Further, in forming the separation function layer by interfacial polycondensation by contacting a polyfunctional amine aqueous solution and a polyfunctional acid chloride organic solvent solution on a porous support membrane, the aqueous solution and the organic solvent are used. When a solution having a circumscribed circle equivalent diameter of 10 μm or more and a suspension substance of 5,000 or less per 100 μl is used as the solution, the thickness of the separation function layer can be reduced and formed uniformly, and Thus, a composite semipermeable membrane having few pinholes and further improved permeation flux and rejection can be obtained.

In this case, by performing the interfacial polycondensation in the presence of an ester group, an ether group, a sulfonic acid group, a hydroxyl group, a carboxyl group, and an acylation catalyst, the reaction can be easily controlled and the reaction rate can be reduced. Since it can be increased, the productivity of the composite semipermeable membrane can be further improved.

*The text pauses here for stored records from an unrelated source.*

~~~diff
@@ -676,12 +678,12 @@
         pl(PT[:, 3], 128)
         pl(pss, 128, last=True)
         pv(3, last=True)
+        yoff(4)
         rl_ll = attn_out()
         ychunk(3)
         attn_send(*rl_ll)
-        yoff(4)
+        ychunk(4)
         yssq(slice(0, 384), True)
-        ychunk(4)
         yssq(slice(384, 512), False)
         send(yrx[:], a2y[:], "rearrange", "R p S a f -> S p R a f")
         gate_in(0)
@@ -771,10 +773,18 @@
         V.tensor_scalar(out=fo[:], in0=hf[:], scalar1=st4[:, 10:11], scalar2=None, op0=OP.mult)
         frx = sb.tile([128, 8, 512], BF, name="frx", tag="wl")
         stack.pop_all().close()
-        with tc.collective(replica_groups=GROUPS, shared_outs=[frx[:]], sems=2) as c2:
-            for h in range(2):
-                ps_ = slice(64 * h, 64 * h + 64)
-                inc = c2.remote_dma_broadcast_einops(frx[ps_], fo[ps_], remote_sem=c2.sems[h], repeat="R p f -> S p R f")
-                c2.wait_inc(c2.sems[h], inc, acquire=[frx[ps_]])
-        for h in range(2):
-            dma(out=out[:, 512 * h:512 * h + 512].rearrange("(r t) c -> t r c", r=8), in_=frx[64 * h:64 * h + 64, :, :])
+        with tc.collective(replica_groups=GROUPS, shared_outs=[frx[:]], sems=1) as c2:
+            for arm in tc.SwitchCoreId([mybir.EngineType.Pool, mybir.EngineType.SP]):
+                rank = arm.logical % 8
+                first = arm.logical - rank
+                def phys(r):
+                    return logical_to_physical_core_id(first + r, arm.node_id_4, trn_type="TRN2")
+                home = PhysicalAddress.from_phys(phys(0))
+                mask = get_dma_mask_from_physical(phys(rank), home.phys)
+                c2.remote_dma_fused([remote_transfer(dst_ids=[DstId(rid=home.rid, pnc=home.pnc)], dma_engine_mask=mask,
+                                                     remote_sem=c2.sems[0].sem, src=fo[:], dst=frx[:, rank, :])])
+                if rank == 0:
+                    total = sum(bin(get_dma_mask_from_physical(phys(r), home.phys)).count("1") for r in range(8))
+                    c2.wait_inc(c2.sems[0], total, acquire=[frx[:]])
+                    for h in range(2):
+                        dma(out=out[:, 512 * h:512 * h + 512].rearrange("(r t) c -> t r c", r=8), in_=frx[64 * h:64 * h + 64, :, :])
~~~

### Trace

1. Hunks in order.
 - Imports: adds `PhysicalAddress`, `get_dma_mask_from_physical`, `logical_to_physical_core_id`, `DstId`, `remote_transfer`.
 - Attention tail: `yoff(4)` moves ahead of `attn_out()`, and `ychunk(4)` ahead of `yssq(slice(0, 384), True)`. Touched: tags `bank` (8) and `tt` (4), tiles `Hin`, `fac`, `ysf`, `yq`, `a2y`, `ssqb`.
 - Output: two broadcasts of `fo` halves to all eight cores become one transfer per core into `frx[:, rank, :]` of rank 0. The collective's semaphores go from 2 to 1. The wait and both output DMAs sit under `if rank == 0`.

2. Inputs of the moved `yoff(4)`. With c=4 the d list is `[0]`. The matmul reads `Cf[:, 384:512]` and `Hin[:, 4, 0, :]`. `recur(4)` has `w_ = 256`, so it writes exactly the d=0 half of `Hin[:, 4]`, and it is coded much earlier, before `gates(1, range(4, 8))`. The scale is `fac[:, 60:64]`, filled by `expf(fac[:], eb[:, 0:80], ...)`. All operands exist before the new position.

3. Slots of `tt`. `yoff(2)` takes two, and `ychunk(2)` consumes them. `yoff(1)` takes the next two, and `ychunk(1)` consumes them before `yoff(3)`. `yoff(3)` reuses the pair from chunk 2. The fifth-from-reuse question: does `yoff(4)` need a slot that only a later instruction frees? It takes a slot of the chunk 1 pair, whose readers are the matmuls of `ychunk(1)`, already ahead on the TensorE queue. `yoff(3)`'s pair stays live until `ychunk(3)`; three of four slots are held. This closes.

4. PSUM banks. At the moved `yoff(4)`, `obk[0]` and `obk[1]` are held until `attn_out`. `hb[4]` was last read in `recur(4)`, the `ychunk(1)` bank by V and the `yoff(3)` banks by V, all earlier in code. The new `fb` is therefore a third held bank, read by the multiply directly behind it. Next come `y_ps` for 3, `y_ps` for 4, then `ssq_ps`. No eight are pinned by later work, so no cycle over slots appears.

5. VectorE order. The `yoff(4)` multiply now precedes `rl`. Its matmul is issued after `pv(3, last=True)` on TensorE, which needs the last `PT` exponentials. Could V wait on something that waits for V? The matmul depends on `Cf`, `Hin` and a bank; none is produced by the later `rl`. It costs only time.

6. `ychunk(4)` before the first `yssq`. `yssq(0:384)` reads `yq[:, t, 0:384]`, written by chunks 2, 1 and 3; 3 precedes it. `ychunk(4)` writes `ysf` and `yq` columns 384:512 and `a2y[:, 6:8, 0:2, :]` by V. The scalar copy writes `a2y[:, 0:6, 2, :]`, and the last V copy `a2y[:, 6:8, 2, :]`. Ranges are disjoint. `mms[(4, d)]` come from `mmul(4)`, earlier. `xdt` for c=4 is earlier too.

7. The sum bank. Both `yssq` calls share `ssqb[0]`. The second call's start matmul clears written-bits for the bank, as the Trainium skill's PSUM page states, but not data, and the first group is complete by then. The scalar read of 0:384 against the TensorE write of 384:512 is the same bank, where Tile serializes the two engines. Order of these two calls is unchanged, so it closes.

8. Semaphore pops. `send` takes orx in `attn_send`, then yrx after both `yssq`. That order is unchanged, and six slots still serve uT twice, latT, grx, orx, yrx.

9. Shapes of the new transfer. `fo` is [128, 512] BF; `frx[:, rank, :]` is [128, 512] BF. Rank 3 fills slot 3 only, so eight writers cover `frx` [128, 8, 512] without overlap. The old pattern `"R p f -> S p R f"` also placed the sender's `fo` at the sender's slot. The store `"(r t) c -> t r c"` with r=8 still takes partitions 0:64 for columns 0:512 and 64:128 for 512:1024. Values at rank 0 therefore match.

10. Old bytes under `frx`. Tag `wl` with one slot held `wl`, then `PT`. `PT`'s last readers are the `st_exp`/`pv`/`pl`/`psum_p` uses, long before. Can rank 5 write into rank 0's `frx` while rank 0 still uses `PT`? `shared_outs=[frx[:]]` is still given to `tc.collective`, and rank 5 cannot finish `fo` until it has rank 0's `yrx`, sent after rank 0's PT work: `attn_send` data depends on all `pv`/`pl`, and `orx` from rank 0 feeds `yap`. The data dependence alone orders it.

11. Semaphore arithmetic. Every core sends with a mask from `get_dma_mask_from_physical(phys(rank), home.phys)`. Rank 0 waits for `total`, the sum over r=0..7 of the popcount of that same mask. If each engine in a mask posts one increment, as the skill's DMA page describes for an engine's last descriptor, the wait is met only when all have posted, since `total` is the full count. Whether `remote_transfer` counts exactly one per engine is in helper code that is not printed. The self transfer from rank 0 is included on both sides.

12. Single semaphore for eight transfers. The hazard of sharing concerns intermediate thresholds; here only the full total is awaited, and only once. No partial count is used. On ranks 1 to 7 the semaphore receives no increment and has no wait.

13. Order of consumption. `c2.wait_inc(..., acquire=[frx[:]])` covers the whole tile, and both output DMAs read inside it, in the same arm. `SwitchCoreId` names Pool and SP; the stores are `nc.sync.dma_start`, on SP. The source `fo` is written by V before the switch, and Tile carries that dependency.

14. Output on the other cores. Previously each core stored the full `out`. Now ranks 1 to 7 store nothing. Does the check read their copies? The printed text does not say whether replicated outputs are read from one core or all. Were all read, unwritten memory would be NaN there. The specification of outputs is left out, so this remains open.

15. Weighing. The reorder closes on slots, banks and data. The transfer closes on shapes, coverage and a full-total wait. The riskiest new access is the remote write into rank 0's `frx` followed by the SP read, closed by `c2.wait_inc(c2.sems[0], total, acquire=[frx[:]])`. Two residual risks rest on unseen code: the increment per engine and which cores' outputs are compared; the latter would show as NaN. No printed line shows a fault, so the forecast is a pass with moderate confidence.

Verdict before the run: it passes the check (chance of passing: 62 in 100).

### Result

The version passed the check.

[Brief description of the drawings]

FIG. 1 is a schematic diagram of a cross section of a composite semipermeable membrane according to an embodiment of the present invention.

[Explanation of symbols]

 1: porous support membrane 2: separation functional layer

 ──────────────────────────────────────────────────続 き Continued on front page F term (reference) 4D006 GA03 HA01 HA21 HA41 HA61 JA02C JA52Z KE05R KE06R MA01 MA03 MA07 MA08 MA09 MA22 MA31 MB02 MB06 MB11 MB16 MC11 MC17 MC18 MC22 MC23 MC27 MC36 MC39 MC46 MC48 MC48X MC54 MC56 MC62 MC62X MC71 MC74 MC75 MC75X MC77 MC78X NA04 NA10 NA41 NA44 NA46 NA62 NA64 PA01 PB02 PB06 PB12 PB13 PC02 PC12 PC17 PC21 PC31 PC54

Claims (5)

[Claims] 1. A separation function layer provided on a porous support membrane, wherein the thickness of the separation function layer is T (μm), and the actual separation function layer surface per 1 μm length of the porous support membrane is Length is L
A composite semipermeable membrane, characterized in that T and L satisfy the following formula when defined as (μm): L / T ≧ 50 2. The composite semipermeable membrane according to claim 1, wherein the separation functional layer contains a crosslinked polyamide. 3. A method for forming a separation functional layer on a porous support membrane by interfacial polycondensation by bringing an aqueous solution of a polyfunctional amine into contact with an organic solvent solution of a polyfunctional acid chloride on the porous support membrane. 3. The composite semipermeable membrane according to claim 1, wherein the aqueous solution and the organic solvent solution are solutions in which the number of suspended substances having a circumscribed circle equivalent diameter of 10 μm or more is 5,000 or less per 100 μl. Manufacturing method. 4. The method according to claim 3, wherein the interfacial polycondensation is performed in the presence of a compound containing at least one functional group selected from the group consisting of an ester group, an ether group, a sulfonic acid group, a hydroxyl group and a carboxyl group. A method for producing a composite semipermeable membrane. 5. The method for producing a composite semipermeable membrane according to claim 3, wherein the interfacial polycondensation is performed in the presence of an acylation catalyst.